Nel quadro del regno d’Italia (ossia la parte settentrionale della penisola e tutta la Toscana), Ivrea compare come sede autonoma per più ragioni, geopolitiche e culturali. Ma un motivo fondamentale, di carattere pratico, deve certamente essere stato la capacità della diocesi eporediese di garantire i mezzi necessari per una efficace doctrina: libri e uomini dotti. “Nella rinascita carolingia Ivrea sembra guadagnare un rango europeo”, ha scritto Mirella Ferrari, indagando la consistenza dei fondi della Biblioteca Capitolare: una trentina di codici manoscritti conservati a Ivrea risale al IX secolo; molti sono importati da un versante o dall’altro delle Alpi, ma almeno cinque si realizzarono in loco durante quella centuria.

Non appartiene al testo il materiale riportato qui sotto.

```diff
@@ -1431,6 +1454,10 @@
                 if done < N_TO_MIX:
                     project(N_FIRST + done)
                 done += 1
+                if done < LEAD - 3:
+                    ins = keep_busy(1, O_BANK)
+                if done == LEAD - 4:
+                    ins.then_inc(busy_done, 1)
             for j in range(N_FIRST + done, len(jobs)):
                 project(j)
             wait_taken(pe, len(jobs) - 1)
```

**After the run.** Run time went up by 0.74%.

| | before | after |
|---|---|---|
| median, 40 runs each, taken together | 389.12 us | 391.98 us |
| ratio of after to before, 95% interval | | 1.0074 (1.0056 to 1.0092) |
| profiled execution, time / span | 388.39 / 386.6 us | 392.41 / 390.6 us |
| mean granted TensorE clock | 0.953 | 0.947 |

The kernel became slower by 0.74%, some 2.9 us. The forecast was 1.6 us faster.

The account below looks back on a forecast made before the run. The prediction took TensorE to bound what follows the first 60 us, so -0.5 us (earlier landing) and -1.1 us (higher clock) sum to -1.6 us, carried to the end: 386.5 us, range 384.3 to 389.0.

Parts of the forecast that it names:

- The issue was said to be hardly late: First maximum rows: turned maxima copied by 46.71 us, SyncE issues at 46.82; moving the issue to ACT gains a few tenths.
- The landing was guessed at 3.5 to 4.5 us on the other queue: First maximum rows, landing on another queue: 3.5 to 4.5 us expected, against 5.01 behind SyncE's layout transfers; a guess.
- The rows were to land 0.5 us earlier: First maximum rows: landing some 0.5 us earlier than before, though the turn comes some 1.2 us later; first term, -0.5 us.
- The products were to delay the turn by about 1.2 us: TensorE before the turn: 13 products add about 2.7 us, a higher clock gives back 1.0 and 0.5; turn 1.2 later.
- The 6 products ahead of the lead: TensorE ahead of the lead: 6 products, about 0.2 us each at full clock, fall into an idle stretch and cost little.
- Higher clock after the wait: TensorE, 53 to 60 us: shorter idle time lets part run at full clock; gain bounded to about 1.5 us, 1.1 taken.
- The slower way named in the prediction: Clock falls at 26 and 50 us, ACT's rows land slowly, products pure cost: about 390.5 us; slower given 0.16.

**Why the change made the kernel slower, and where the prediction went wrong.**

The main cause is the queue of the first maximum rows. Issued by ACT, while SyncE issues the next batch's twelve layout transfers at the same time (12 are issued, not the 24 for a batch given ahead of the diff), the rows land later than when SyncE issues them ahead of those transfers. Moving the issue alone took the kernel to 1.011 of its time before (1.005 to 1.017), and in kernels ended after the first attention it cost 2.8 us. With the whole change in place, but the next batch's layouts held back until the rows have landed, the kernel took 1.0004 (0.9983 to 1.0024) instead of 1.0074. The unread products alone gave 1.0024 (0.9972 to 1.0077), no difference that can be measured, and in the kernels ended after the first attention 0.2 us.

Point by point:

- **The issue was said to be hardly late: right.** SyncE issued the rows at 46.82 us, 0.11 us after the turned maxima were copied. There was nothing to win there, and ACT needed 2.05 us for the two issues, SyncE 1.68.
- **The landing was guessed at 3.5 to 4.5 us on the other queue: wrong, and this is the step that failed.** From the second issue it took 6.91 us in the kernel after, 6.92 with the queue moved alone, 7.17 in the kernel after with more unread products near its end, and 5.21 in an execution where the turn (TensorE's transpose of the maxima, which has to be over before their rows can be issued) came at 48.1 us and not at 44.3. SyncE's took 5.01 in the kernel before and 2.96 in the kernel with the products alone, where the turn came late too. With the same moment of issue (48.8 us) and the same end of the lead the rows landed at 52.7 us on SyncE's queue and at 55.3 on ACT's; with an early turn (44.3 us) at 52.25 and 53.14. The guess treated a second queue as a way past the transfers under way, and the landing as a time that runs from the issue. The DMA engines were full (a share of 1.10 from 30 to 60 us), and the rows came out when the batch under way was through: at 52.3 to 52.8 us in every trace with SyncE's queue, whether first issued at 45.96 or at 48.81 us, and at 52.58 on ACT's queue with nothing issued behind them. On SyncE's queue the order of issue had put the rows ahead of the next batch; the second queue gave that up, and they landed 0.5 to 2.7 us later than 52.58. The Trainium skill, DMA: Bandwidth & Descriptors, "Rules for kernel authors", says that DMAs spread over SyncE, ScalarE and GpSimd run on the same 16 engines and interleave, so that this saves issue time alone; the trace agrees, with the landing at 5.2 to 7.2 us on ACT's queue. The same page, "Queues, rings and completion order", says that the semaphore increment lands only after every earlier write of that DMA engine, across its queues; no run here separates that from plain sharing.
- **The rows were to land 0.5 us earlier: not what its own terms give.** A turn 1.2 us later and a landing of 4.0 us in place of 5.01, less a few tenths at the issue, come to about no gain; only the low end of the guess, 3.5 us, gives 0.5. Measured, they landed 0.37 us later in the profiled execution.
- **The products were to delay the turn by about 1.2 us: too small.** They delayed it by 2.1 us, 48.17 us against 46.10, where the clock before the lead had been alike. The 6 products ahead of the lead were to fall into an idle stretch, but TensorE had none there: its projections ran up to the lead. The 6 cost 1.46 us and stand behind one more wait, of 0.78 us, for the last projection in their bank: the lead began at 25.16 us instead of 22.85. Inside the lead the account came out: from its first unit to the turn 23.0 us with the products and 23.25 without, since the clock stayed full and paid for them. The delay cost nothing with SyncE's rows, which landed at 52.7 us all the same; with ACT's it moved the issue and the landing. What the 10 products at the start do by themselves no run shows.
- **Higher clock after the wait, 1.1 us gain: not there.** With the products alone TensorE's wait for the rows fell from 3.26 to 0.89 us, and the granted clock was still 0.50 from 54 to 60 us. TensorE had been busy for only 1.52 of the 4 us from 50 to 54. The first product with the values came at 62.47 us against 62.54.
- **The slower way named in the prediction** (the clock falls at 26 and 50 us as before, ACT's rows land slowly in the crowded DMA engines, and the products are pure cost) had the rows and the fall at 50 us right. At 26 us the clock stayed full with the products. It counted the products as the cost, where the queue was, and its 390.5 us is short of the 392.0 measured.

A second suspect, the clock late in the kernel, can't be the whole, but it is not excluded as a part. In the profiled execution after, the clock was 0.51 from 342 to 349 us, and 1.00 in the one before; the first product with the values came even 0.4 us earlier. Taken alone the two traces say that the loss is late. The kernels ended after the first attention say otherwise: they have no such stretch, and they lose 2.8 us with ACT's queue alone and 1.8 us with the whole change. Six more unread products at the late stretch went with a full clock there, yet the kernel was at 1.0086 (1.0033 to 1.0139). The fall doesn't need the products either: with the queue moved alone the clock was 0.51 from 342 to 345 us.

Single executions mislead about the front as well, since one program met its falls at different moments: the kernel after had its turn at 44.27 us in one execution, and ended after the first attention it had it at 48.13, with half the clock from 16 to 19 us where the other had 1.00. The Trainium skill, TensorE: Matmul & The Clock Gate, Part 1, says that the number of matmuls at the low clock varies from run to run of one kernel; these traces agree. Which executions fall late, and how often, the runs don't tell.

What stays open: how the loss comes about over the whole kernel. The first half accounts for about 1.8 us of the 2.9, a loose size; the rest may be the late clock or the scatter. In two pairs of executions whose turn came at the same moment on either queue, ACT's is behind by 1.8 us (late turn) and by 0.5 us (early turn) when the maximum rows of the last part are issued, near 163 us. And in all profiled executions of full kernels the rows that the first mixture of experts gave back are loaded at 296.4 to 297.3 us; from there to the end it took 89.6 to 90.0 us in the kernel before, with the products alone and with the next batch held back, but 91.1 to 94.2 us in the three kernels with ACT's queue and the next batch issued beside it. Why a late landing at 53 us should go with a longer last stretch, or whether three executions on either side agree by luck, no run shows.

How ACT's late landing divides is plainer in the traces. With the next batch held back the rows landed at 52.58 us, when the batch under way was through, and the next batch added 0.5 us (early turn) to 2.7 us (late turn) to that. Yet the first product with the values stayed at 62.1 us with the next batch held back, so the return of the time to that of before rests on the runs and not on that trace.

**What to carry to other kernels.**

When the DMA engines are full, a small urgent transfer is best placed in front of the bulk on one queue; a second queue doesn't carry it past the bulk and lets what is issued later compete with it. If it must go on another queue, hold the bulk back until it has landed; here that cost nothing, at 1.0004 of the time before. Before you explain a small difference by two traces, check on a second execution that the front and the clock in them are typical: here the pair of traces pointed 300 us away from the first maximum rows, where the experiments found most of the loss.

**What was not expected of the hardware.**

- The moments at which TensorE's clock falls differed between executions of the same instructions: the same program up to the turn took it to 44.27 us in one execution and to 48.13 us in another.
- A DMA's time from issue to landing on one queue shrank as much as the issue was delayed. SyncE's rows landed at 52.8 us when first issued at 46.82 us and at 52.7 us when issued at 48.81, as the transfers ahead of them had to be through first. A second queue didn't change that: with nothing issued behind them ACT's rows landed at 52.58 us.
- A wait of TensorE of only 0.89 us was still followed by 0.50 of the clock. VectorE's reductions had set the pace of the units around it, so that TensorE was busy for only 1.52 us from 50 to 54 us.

Il numero complessivo è straordinario, soprattutto se paragonato con quello di altri fondi: la Biblioteca della Basilica di Sant’Ambrogio a Milano possiede tre codici del IX secolo, la Capitolare di Monza una decina, del monastero padano di Bobbio (lo scriptorium più importante dell’Italia settentrionale) sopravvivono circa sessanta dello stesso periodo. Tra l’altro, risale al secondo quarto del IX secolo, confezionata in area pavese o lombarda, una raccolta di leggi longobarde e imperiali, conservata appunto nella Biblioteca Capitolare di Ivrea (XXXIV [5]), in cui compaiono anche le disposizioni di Corteleona, con la famosa menzione del centro canavesano e del suo vescovo (f. 54r).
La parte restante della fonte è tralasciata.